**What is expected:** Transcribe the data underneath exactly, keeping every word in place.

**Given data:**
# # # #
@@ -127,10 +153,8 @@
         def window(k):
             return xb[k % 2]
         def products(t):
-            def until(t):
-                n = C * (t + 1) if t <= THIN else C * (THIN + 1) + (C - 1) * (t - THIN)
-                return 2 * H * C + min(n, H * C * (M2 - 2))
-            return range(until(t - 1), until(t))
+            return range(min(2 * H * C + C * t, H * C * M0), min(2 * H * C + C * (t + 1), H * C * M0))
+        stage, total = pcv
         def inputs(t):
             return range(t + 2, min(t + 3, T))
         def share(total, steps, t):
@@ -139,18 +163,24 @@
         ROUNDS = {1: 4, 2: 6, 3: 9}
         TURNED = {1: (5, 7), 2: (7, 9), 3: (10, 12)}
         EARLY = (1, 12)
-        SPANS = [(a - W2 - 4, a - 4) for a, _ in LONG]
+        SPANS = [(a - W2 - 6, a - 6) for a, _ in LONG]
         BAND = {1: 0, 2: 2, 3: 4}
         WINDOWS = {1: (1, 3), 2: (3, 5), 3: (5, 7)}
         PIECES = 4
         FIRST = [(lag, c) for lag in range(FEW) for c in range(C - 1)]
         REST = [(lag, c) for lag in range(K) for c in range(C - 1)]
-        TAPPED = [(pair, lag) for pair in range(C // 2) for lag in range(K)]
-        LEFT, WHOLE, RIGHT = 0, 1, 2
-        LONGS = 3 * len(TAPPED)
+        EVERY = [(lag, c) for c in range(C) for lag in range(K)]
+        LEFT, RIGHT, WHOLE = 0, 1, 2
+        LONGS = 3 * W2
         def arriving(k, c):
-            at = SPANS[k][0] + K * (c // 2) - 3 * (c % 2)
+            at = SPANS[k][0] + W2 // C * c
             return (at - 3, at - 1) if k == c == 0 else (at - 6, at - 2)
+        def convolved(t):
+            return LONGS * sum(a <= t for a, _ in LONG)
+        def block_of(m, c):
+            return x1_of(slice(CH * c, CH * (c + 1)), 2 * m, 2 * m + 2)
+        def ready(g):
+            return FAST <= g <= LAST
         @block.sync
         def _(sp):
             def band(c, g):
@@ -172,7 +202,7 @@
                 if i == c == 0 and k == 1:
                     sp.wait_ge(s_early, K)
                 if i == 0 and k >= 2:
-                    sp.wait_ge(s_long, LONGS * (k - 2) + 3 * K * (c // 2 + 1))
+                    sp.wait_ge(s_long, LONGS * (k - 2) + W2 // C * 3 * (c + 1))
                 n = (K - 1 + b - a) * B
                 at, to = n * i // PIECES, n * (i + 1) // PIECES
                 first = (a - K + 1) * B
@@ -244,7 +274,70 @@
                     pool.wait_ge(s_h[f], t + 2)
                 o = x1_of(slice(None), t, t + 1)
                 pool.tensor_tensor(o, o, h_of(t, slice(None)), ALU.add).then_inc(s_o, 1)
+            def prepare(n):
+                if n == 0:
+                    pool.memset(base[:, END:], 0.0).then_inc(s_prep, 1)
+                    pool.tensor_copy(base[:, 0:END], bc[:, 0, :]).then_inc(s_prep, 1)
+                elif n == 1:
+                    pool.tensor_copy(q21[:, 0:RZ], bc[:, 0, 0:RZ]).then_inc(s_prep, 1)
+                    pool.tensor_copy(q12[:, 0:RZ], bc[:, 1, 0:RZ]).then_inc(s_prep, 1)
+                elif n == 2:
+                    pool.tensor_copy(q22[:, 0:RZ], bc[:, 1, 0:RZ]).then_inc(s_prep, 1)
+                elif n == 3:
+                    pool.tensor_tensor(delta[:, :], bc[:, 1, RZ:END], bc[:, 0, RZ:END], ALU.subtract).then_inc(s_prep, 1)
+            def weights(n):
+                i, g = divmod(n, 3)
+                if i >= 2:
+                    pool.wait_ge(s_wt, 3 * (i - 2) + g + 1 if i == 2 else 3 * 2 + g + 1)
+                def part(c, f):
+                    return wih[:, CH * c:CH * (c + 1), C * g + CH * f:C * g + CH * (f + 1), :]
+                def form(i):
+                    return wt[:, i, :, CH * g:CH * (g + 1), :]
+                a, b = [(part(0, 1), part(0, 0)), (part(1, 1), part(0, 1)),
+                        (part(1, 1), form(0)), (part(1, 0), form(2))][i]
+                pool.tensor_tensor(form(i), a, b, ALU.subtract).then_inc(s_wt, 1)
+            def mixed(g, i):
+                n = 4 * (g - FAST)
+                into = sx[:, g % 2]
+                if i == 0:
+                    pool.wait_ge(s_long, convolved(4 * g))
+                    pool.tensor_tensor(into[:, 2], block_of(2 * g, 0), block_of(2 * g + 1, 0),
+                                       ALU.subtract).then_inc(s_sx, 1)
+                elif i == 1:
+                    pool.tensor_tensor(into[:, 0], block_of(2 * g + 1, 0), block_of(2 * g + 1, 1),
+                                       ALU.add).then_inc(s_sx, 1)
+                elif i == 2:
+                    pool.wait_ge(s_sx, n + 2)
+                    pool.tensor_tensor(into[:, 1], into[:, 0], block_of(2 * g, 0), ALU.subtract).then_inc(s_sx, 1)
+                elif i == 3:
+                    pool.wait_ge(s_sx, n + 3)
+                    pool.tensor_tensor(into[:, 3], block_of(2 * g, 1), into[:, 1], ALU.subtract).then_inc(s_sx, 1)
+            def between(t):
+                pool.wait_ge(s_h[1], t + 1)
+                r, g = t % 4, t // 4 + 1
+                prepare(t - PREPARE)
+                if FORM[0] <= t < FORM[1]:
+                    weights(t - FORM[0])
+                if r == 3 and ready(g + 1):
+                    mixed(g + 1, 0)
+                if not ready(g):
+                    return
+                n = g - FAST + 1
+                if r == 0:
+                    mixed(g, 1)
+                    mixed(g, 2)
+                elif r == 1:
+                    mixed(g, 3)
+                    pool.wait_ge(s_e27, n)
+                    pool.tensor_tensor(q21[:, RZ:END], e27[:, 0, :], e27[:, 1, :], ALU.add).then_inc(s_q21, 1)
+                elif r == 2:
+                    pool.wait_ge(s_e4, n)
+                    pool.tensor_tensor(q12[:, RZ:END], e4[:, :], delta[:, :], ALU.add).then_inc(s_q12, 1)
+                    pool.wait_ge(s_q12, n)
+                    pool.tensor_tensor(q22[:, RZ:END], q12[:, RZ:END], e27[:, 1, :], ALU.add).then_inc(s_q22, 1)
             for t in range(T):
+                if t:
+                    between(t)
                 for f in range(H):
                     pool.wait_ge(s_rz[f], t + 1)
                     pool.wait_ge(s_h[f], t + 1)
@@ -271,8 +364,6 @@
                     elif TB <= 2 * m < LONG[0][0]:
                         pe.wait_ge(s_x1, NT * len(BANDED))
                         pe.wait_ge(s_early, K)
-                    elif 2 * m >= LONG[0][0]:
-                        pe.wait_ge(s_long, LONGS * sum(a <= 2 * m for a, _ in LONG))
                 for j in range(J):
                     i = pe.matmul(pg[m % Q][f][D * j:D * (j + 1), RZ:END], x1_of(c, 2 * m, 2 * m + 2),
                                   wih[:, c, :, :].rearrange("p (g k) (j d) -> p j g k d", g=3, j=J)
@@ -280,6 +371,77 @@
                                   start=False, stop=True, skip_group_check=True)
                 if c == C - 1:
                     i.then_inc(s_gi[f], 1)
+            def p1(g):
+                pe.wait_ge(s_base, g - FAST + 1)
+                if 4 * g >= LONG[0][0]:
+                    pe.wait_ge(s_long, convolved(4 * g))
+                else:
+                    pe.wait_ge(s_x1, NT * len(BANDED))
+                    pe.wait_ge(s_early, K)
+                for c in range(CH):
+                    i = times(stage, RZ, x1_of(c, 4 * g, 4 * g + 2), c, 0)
# # # #
**Written answer:**
@@ -127,10 +153,8 @@
         def window(k):
             return xb[k % 2]
         def products(t):
-            def until(t):
-                n = C * (t + 1) if t <= THIN else C * (THIN + 1) + (C - 1) * (t - THIN)
-                return 2 * H * C + min(n, H * C * (M2 - 2))
-            return range(until(t - 1), until(t))
+            return range(min(2 * H * C + C * t, H * C * M0), min(2 * H * C + C * (t + 1), H * C * M0))
+        stage, total = pcv
         def inputs(t):
             return range(t + 2, min(t + 3, T))
         def share(total, steps, t):
@@ -139,18 +163,24 @@
         ROUNDS = {1: 4, 2: 6, 3: 9}
         TURNED = {1: (5, 7), 2: (7, 9), 3: (10, 12)}
         EARLY = (1, 12)
-        SPANS = [(a - W2 - 4, a - 4) for a, _ in LONG]
+        SPANS = [(a - W2 - 6, a - 6) for a, _ in LONG]
         BAND = {1: 0, 2: 2, 3: 4}
         WINDOWS = {1: (1, 3), 2: (3, 5), 3: (5, 7)}
         PIECES = 4
         FIRST = [(lag, c) for lag in range(FEW) for c in range(C - 1)]
         REST = [(lag, c) for lag in range(K) for c in range(C - 1)]
-        TAPPED = [(pair, lag) for pair in range(C // 2) for lag in range(K)]
-        LEFT, WHOLE, RIGHT = 0, 1, 2
-        LONGS = 3 * len(TAPPED)
+        EVERY = [(lag, c) for c in range(C) for lag in range(K)]
+        LEFT, RIGHT, WHOLE = 0, 1, 2
+        LONGS = 3 * W2
         def arriving(k, c):
-            at = SPANS[k][0] + K * (c // 2) - 3 * (c % 2)
+            at = SPANS[k][0] + W2 // C * c
             return (at - 3, at - 1) if k == c == 0 else (at - 6, at - 2)
+        def convolved(t):
+            return LONGS * sum(a <= t for a, _ in LONG)
+        def block_of(m, c):
+            return x1_of(slice(CH * c, CH * (c + 1)), 2 * m, 2 * m + 2)
+        def ready(g):
+            return FAST <= g <= LAST
         @block.sync
         def _(sp):
             def band(c, g):
@@ -172,7 +202,7 @@
                 if i == c == 0 and k == 1:
                     sp.wait_ge(s_early, K)
                 if i == 0 and k >= 2:
-                    sp.wait_ge(s_long, LONGS * (k - 2) + 3 * K * (c // 2 + 1))
+                    sp.wait_ge(s_long, LONGS * (k - 2) + W2 // C * 3 * (c + 1))
                 n = (K - 1 + b - a) * B
                 at, to = n * i // PIECES, n * (i + 1) // PIECES
                 first = (a - K + 1) * B
@@ -244,7 +274,70 @@
                     pool.wait_ge(s_h[f], t + 2)
                 o = x1_of(slice(None), t, t + 1)
                 pool.tensor_tensor(o, o, h_of(t, slice(None)), ALU.add).then_inc(s_o, 1)
+            def prepare(n):
+                if n == 0:
+                    pool.memset(base[:, END:], 0.0).then_inc(s_prep, 1)
+                    pool.tensor_copy(base[:, 0:END], bc[:, 0, :]).then_inc(s_prep, 1)
+                elif n == 1:
+                    pool.tensor_copy(q21[:, 0:RZ], bc[:, 0, 0:RZ]).then_inc(s_prep, 1)
+                    pool.tensor_copy(q12[:, 0:RZ], bc[:, 1, 0:RZ]).then_inc(s_prep, 1)
+                elif n == 2:
+                    pool.tensor_copy(q22[:, 0:RZ], bc[:, 1, 0:RZ]).then_inc(s_prep, 1)
+                elif n == 3:
+                    pool.tensor_tensor(delta[:, :], bc[:, 1, RZ:END], bc[:, 0, RZ:END], ALU.subtract).then_inc(s_prep, 1)
+            def weights(n):
+                i, g = divmod(n, 3)
+                if i >= 2:
+                    pool.wait_ge(s_wt, 3 * (i - 2) + g + 1 if i == 2 else 3 * 2 + g + 1)
+                def part(c, f):
+                    return wih[:, CH * c:CH * (c + 1), C * g + CH * f:C * g + CH * (f + 1), :]
+                def form(i):
+                    return wt[:, i, :, CH * g:CH * (g + 1), :]
+                a, b = [(part(0, 1), part(0, 0)), (part(1, 1), part(0, 1)),
+                        (part(1, 1), form(0)), (part(1, 0), form(2))][i]
+                pool.tensor_tensor(form(i), a, b, ALU.subtract).then_inc(s_wt, 1)
+            def mixed(g, i):
+                n = 4 * (g - FAST)
+                into = sx[:, g % 2]
+                if i == 0:
+                    pool.wait_ge(s_long, convolved(4 * g))
+                    pool.tensor_tensor(into[:, 2], block_of(2 * g, 0), block_of(2 * g + 1, 0),
+                                       ALU.subtract).then_inc(s_sx, 1)
+                elif i == 1:
+                    pool.tensor_tensor(into[:, 0], block_of(2 * g + 1, 0), block_of(2 * g + 1, 1),
+                                       ALU.add).then_inc(s_sx, 1)
+                elif i == 2:
+                    pool.wait_ge(s_sx, n + 2)
+                    pool.tensor_tensor(into[:, 1], into[:, 0], block_of(2 * g, 0), ALU.subtract).then_inc(s_sx, 1)
+                elif i == 3:
+                    pool.wait_ge(s_sx, n + 3)
+                    pool.tensor_tensor(into[:, 3], block_of(2 * g, 1), into[:, 1], ALU.subtract).then_inc(s_sx, 1)
+            def between(t):
+                pool.wait_ge(s_h[1], t + 1)
+                r, g = t % 4, t // 4 + 1
+                prepare(t - PREPARE)
+                if FORM[0] <= t < FORM[1]:
+                    weights(t - FORM[0])
+                if r == 3 and ready(g + 1):
+                    mixed(g + 1, 0)
+                if not ready(g):
+                    return
+                n = g - FAST + 1
+                if r == 0:
+                    mixed(g, 1)
+                    mixed(g, 2)
+                elif r == 1:
+                    mixed(g, 3)
+                    pool.wait_ge(s_e27, n)
+                    pool.tensor_tensor(q21[:, RZ:END], e27[:, 0, :], e27[:, 1, :], ALU.add).then_inc(s_q21, 1)
+                elif r == 2:
+                    pool.wait_ge(s_e4, n)
+                    pool.tensor_tensor(q12[:, RZ:END], e4[:, :], delta[:, :], ALU.add).then_inc(s_q12, 1)
+                    pool.wait_ge(s_q12, n)
+                    pool.tensor_tensor(q22[:, RZ:END], q12[:, RZ:END], e27[:, 1, :], ALU.add).then_inc(s_q22, 1)
             for t in range(T):
+                if t:
+                    between(t)
                 for f in range(H):
                     pool.wait_ge(s_rz[f], t + 1)
                     pool.wait_ge(s_h[f], t + 1)
@@ -271,8 +364,6 @@
                     elif TB <= 2 * m < LONG[0][0]:
                         pe.wait_ge(s_x1, NT * len(BANDED))
                         pe.wait_ge(s_early, K)
-                    elif 2 * m >= LONG[0][0]:
-                        pe.wait_ge(s_long, LONGS * sum(a <= 2 * m for a, _ in LONG))
                 for j in range(J):
                     i = pe.matmul(pg[m % Q][f][D * j:D * (j + 1), RZ:END], x1_of(c, 2 * m, 2 * m + 2),
                                   wih[:, c, :, :].rearrange("p (g k) (j d) -> p j g k d", g=3, j=J)
@@ -280,6 +371,77 @@
                                   start=False, stop=True, skip_group_check=True)
                 if c == C - 1:
                     i.then_inc(s_gi[f], 1)
+            def p1(g):
+                pe.wait_ge(s_base, g - FAST + 1)
+                if 4 * g >= LONG[0][0]:
+                    pe.wait_ge(s_long, convolved(4 * g))
+                else:
+                    pe.wait_ge(s_x1, NT * len(BANDED))
+                    pe.wait_ge(s_early, K)
+                for c in range(CH):
+                    i = times(stage, RZ, x1_of(c, 4 * g, 4 * g + 2), c, 0)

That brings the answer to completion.